Residue and by-product formation in drinking water

When employed in drinking water treatment, copper sulfate should be used in such a way that any contaminant or by-product formed by the use of the chemical does not exceed guideline values in the Australian Drinking Water Guidelines. A limit of 2 mg/L based on health considerations and of 1 mg/L for aesthetic considerations has been established for copper residues resulting from the use of copper sulfate.

Copper sulfate breaks down algae, resulting in the release of algal toxins and odorous substances that decay over time. Hence, a withholding period is needed after copper sulfate has been used as an algicide, and it may be necessary to monitor copper residues, toxins and odours during a follow-up period.

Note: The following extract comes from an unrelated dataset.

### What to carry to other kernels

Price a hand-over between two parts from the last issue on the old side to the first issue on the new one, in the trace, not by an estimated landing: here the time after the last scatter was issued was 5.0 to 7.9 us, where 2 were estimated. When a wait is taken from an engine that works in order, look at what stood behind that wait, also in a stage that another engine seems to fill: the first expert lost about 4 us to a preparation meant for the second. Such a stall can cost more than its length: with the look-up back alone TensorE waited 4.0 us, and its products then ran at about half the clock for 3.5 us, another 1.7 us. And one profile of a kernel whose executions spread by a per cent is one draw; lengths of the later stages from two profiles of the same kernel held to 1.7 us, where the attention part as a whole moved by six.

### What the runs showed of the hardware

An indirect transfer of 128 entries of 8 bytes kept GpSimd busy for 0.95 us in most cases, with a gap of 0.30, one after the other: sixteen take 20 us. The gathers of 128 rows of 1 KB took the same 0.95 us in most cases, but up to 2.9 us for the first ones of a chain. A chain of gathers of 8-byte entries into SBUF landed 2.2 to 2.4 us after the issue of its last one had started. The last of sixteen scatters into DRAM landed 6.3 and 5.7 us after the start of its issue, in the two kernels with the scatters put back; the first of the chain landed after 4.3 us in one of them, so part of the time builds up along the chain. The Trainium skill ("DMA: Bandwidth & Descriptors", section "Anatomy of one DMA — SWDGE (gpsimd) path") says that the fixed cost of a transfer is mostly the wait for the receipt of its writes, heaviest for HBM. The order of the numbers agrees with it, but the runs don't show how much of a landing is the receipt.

Copper sulfate products should not be used to treat more than half of a lake or pond at one time, in order to avoid depletion of oxygen caused by decaying vegetation. One to two weeks should be allowed between copper sulfate treatments to allow water oxygen levels to recover.

Copper entering a water treatment plant may be removed to some degree through coagulation with clarification/filtration. Elevated pH assists in copper removal.

Status

Copper sulfate was endorsed by the NHMRC for use as a drinking water treatment chemical in 1983. The revision undertaken in 2003 did not change the status of this chemical for the treatment of drinking water.

References

ANZECC (Australia and New Zealand Environment and Conservation Council)/ARMCANZ (Agriculture and Resource Management Council of Australia and New Zealand) (2002). Australian and New Zealand Guidelines for Fresh and Marine Water Quality. National Water Quality Management Strategy, ANZECC/ARMCANZ, Canberra.

Clesceri LS, Greenberg AE and Eaton AD (eds) (1998). Standard Methods for the Examination of Water and Wastewater, 20th Edition. American Public Health Association, Washington, DC.

Lewis RJ (1993). Hawley’s Condensed Chemical Dictionary, 12th edition. Van Nostrand Reinhold, New York, 315.

National Registration Authority for Agricultural and Veterinary Chemicals (1996). The Requirements Manual for Agricultural Chemicals. National Registration Authority, Canberra.

Ramadan T (2000). Algae control solves aesthetic problems. Opflow 26(8): 1–4.